Scanning the entries below, copy every line that contains the word "rearrange".

» **Records excerpted from a collection**:
☆ ☆ ☆ ☆ ☆ ☆ ☆

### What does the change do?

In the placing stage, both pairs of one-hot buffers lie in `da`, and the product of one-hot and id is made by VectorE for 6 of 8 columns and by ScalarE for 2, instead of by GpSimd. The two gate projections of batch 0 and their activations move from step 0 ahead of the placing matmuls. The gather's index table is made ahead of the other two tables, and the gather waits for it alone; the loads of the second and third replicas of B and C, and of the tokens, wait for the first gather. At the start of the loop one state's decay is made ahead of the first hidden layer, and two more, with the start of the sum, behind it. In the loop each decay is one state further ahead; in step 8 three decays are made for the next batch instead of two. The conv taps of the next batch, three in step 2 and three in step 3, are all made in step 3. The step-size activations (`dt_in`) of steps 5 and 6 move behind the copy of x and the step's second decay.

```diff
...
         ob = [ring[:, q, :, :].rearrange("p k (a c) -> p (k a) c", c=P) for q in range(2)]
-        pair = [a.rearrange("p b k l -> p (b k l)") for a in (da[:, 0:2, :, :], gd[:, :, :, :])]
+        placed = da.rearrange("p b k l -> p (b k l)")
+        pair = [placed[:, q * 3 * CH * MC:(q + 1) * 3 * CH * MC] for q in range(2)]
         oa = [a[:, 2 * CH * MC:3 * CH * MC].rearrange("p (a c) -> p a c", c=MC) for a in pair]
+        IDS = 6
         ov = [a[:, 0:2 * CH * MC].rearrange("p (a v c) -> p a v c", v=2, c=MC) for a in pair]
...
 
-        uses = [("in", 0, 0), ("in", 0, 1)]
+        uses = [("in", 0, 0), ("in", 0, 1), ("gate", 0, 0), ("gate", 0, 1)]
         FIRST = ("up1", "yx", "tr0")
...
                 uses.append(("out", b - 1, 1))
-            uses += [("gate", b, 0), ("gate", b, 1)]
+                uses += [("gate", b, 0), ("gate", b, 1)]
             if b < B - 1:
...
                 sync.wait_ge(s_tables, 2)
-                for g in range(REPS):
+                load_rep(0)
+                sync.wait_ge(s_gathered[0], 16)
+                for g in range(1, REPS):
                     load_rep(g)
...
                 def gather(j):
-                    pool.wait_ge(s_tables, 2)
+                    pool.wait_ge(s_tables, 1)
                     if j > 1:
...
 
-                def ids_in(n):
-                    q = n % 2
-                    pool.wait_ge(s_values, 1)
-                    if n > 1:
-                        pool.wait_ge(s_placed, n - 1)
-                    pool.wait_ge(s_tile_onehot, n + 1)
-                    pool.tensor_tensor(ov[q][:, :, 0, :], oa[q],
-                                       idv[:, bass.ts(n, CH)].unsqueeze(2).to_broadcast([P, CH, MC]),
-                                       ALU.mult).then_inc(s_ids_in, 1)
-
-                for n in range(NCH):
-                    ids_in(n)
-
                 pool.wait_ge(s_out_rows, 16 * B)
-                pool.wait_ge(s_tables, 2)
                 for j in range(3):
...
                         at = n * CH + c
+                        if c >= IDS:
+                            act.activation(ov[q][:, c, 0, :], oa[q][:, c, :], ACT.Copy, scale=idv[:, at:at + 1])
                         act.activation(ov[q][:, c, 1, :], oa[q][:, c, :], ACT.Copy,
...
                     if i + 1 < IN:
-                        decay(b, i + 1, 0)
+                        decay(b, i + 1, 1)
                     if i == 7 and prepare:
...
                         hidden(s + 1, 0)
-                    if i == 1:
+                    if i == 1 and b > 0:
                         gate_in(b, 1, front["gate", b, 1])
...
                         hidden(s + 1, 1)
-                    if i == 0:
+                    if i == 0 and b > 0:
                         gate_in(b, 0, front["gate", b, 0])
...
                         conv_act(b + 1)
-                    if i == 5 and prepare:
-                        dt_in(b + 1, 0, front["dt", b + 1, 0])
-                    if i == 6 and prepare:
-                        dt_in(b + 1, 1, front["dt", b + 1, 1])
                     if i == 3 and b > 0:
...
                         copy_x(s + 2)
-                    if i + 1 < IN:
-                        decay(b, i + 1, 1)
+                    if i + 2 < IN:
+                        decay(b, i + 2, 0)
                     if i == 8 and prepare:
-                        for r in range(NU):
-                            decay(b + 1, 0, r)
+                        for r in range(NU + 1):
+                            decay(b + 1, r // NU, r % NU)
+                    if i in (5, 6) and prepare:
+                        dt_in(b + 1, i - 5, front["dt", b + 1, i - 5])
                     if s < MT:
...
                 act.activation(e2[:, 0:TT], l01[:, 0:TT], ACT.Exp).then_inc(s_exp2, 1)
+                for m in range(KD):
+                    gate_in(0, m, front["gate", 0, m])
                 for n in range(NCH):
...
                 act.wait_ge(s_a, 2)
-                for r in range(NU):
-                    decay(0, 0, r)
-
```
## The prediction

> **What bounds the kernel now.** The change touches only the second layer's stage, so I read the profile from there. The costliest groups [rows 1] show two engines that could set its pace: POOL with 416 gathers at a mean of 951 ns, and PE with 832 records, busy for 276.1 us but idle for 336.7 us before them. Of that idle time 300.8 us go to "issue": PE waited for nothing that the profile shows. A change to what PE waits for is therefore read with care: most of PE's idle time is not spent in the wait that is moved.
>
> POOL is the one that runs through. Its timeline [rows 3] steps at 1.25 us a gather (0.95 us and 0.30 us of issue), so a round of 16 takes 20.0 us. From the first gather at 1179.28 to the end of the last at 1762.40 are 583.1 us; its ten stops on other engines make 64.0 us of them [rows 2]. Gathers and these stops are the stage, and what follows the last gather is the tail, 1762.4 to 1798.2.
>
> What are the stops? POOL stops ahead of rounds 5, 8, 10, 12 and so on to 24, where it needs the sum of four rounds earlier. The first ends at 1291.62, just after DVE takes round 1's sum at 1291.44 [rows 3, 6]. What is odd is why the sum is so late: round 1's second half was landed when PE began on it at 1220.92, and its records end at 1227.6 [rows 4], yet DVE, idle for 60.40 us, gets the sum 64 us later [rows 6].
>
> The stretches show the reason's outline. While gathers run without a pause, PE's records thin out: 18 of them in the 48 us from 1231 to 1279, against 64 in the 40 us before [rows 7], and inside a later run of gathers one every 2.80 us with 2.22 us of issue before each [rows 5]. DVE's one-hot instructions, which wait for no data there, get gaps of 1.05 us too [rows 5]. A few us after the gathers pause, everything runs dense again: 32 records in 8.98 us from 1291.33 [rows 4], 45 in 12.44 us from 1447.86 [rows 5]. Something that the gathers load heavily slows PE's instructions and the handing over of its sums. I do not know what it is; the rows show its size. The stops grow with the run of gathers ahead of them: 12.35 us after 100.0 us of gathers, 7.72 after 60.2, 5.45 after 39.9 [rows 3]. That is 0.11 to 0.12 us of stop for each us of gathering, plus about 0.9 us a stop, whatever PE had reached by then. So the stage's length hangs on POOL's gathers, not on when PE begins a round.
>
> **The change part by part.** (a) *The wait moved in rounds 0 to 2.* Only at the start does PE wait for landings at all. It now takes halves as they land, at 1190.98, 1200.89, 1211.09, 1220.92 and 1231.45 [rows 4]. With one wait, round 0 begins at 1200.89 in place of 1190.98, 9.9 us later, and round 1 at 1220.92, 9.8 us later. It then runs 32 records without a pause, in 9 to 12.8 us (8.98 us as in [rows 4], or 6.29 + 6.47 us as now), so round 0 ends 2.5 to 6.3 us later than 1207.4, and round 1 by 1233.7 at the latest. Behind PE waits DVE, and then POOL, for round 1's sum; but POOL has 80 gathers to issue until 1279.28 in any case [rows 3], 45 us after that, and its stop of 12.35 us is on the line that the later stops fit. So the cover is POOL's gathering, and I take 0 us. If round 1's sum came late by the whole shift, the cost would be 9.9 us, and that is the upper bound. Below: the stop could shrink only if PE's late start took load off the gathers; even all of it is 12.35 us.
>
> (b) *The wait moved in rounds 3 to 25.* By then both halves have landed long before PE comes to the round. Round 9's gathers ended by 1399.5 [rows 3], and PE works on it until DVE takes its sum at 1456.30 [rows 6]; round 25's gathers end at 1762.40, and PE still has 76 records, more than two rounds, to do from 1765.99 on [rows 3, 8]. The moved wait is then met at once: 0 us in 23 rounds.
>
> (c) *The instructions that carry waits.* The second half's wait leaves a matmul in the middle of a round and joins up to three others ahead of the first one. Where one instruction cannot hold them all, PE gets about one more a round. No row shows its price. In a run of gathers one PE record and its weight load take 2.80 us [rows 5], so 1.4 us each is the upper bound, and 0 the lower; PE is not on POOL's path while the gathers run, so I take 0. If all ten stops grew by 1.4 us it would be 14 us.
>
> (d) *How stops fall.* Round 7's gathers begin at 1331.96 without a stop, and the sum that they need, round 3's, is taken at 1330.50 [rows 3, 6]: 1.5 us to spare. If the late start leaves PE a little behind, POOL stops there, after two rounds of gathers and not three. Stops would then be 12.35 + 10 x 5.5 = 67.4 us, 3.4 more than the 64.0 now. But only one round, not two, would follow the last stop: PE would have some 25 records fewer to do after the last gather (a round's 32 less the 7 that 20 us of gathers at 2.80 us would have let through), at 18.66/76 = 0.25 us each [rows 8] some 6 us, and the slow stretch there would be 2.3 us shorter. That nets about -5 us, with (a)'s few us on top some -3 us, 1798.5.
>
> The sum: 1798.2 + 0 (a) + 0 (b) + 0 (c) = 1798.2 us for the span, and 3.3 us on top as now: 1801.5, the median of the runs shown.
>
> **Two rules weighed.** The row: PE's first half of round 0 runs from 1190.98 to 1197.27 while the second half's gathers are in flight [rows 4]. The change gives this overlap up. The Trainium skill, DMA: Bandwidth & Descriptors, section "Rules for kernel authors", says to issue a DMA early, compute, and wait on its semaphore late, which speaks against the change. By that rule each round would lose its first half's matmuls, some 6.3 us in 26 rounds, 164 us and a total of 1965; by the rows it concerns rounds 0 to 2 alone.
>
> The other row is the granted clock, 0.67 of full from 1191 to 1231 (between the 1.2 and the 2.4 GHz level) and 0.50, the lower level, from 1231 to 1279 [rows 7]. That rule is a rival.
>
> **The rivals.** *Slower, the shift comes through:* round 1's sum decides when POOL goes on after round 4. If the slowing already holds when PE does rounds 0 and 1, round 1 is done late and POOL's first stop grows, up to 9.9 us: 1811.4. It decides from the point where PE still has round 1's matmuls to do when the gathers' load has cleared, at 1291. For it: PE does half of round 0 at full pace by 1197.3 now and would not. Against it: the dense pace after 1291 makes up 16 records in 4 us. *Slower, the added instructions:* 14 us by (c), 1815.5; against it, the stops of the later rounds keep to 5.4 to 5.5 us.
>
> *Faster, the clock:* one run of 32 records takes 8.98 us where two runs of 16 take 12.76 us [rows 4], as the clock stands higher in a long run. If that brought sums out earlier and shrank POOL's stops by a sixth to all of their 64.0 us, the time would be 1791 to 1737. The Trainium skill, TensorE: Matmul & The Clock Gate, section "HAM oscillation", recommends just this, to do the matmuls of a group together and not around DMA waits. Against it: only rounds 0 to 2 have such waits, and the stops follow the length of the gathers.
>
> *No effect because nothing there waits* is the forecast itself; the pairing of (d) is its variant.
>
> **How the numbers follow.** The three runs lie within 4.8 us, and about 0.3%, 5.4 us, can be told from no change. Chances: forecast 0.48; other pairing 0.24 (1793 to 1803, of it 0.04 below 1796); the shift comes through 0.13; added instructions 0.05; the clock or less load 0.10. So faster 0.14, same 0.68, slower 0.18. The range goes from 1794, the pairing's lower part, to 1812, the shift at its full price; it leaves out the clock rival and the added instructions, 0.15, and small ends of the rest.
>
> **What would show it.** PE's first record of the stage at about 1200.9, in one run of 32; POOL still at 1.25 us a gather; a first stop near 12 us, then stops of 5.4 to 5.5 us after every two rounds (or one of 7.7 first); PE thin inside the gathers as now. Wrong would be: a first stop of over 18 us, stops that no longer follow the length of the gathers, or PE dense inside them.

☆ ☆ ☆ ☆ ☆ ☆ ☆

» **TASK SOLUTION**:
         ob = [ring[:, q, :, :].rearrange("p k (a c) -> p (k a) c", c=P) for q in range(2)]
-        pair = [a.rearrange("p b k l -> p (b k l)") for a in (da[:, 0:2, :, :], gd[:, :, :, :])]
+        placed = da.rearrange("p b k l -> p (b k l)")
         oa = [a[:, 2 * CH * MC:3 * CH * MC].rearrange("p (a c) -> p a c", c=MC) for a in pair]
         ov = [a[:, 0:2 * CH * MC].rearrange("p (a v c) -> p a v c", v=2, c=MC) for a in pair]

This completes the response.